__TRY IT__. Which lines in the data contain the word "reshape"? Please copy each of them.

Data entries
►

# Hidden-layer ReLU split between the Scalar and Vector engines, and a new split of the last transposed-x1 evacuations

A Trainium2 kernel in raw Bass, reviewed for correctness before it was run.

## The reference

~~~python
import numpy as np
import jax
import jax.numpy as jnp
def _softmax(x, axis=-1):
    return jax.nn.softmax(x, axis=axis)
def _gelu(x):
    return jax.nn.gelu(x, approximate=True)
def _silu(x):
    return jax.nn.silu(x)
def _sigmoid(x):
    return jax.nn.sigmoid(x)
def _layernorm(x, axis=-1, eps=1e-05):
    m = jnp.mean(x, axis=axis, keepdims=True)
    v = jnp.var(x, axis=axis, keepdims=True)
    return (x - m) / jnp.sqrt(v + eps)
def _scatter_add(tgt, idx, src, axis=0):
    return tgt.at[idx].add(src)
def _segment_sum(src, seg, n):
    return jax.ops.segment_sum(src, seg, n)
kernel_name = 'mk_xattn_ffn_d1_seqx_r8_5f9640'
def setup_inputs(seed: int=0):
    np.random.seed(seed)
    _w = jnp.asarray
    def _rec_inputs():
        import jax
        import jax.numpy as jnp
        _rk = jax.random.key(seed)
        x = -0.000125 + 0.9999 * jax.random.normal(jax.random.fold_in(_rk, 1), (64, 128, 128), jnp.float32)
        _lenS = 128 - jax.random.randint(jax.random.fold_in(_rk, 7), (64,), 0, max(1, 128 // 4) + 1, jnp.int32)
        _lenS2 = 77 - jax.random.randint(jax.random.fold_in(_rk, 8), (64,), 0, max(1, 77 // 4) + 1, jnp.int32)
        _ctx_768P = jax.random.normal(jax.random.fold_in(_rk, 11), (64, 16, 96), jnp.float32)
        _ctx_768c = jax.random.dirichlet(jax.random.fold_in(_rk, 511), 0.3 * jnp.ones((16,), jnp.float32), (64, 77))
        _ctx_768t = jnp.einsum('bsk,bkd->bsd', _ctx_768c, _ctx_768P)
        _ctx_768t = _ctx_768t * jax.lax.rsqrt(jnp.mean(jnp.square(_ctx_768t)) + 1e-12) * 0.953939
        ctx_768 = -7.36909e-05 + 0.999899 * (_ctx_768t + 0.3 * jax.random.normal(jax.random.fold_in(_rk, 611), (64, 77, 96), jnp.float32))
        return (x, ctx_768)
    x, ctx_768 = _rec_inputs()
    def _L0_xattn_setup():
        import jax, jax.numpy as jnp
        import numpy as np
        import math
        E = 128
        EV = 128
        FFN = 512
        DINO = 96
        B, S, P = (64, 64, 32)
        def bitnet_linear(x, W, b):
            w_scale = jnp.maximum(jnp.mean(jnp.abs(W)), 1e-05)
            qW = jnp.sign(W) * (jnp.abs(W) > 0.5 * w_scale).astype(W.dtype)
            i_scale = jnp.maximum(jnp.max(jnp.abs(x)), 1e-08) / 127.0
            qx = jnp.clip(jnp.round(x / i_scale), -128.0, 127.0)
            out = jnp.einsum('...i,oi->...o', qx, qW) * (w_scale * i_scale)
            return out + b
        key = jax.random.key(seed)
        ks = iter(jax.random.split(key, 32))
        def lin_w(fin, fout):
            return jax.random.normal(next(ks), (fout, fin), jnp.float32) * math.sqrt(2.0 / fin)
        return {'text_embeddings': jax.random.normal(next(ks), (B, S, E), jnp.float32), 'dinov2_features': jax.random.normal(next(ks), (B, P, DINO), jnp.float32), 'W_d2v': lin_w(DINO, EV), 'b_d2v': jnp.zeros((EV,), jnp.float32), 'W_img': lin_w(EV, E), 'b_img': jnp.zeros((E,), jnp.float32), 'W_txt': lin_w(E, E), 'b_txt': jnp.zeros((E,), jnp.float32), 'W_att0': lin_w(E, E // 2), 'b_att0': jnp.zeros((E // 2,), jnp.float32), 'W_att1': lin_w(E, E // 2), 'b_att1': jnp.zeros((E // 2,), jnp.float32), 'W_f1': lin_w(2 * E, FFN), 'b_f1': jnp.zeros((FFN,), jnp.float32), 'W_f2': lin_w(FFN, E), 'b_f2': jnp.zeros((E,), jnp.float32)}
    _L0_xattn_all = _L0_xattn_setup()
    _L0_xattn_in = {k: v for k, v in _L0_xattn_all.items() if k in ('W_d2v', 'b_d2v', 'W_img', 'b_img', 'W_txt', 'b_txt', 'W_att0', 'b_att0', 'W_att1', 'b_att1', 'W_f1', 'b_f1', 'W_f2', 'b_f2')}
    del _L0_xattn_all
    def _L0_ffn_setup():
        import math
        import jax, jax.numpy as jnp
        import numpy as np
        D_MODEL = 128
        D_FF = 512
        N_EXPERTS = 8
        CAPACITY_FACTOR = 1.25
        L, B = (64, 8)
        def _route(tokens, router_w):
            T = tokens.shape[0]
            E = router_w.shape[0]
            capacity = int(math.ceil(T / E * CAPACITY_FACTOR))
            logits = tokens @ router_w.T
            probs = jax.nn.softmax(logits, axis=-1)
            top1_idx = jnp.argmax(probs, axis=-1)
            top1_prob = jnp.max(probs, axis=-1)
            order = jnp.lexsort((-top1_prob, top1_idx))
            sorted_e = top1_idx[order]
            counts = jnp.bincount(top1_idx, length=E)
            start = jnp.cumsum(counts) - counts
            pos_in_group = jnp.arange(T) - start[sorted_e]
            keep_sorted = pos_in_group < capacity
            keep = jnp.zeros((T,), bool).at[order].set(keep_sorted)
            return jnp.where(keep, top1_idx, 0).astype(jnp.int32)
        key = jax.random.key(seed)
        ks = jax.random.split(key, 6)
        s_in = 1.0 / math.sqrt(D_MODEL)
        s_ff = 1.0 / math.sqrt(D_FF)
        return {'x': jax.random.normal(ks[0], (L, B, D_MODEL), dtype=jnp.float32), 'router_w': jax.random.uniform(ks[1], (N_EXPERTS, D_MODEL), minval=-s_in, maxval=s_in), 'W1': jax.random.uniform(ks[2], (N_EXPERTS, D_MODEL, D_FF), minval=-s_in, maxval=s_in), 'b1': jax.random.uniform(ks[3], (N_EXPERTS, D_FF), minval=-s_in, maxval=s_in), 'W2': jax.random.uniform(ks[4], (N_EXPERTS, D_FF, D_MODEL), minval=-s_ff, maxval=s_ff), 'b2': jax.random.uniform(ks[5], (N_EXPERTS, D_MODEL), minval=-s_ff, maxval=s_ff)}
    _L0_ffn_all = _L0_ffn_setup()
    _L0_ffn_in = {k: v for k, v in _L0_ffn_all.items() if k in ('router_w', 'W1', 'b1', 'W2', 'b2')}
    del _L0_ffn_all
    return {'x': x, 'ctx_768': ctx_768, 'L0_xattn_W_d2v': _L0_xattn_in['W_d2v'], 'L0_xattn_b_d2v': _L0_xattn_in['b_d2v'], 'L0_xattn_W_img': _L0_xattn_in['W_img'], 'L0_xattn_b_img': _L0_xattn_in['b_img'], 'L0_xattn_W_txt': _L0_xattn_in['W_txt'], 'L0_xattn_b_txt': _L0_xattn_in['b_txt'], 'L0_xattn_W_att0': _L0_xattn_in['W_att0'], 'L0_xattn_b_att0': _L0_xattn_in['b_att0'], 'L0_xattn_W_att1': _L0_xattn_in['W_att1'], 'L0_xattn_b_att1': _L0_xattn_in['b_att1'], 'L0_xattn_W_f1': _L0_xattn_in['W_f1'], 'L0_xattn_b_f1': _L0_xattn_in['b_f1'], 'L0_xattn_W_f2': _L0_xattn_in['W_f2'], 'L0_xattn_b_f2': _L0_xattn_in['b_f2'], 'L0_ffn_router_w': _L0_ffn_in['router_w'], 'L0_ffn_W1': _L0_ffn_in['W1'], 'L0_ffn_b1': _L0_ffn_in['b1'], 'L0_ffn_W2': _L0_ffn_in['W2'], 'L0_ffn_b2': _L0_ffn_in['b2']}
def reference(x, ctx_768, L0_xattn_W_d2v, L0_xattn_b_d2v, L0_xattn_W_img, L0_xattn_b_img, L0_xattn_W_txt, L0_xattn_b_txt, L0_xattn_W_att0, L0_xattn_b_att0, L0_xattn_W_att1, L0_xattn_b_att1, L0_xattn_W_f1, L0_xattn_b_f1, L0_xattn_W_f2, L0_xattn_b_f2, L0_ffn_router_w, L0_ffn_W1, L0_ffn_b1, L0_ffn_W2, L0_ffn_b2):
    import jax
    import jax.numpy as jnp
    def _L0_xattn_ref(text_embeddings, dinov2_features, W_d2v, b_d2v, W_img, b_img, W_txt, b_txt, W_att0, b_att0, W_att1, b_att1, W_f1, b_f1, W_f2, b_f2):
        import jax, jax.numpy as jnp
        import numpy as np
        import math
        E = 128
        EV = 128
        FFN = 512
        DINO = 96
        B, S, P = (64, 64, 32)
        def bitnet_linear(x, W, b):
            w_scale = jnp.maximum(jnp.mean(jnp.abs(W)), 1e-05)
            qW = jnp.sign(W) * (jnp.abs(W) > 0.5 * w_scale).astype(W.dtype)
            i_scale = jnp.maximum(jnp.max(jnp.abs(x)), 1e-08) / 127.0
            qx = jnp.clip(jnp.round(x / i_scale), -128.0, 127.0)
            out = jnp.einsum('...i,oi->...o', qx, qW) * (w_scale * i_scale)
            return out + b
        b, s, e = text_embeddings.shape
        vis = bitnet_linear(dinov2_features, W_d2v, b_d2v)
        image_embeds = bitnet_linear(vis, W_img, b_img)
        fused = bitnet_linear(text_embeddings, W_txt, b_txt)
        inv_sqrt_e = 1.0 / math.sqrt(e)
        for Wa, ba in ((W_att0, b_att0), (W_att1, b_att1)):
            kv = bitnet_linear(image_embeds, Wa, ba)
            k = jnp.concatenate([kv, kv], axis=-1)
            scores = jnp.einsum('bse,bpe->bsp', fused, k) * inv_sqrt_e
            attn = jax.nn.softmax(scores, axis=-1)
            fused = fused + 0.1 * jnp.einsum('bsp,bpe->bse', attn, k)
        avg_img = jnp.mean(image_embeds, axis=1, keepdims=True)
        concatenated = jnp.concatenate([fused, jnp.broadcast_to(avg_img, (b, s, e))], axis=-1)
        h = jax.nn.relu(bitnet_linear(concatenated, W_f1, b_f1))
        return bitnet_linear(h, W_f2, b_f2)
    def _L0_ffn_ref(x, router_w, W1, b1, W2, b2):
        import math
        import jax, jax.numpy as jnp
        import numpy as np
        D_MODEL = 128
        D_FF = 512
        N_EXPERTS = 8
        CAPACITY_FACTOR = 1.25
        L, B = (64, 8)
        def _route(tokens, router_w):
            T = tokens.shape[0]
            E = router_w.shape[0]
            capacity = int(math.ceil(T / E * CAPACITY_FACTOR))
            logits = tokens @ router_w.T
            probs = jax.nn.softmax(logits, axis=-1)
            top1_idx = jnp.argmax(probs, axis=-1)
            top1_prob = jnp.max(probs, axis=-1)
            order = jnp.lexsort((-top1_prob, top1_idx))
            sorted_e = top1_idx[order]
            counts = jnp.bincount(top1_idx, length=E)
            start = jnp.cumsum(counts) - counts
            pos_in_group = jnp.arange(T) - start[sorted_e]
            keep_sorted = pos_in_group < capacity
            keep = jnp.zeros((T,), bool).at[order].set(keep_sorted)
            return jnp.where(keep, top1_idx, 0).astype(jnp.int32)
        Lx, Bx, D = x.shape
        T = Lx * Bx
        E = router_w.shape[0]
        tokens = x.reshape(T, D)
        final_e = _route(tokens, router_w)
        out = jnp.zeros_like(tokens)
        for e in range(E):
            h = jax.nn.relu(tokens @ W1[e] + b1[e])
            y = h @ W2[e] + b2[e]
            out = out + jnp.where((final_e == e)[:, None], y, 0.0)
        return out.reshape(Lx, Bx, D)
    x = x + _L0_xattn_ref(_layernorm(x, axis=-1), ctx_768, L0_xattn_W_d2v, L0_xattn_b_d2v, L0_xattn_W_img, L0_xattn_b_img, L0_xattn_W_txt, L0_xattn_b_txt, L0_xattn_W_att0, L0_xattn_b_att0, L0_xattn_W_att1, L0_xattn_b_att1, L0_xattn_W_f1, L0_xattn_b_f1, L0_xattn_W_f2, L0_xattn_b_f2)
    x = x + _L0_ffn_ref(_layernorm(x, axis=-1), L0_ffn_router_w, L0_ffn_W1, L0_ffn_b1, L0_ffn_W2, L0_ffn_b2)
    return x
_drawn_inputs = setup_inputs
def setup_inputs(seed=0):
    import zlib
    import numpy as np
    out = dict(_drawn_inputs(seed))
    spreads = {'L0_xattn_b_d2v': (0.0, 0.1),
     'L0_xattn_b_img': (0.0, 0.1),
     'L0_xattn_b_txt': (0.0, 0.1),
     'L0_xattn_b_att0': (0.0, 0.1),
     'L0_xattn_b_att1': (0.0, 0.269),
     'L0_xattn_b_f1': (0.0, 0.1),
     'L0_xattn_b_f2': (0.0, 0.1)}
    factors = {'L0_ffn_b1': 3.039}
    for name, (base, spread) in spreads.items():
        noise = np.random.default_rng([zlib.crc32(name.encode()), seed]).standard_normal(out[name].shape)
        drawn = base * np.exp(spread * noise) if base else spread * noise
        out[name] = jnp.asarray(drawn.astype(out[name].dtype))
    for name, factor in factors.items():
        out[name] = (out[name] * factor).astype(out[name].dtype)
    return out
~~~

◄

__EXERCISE ANSWER__.
        tokens = x.reshape(T, D)
        return out.reshape(Lx, Bx, D)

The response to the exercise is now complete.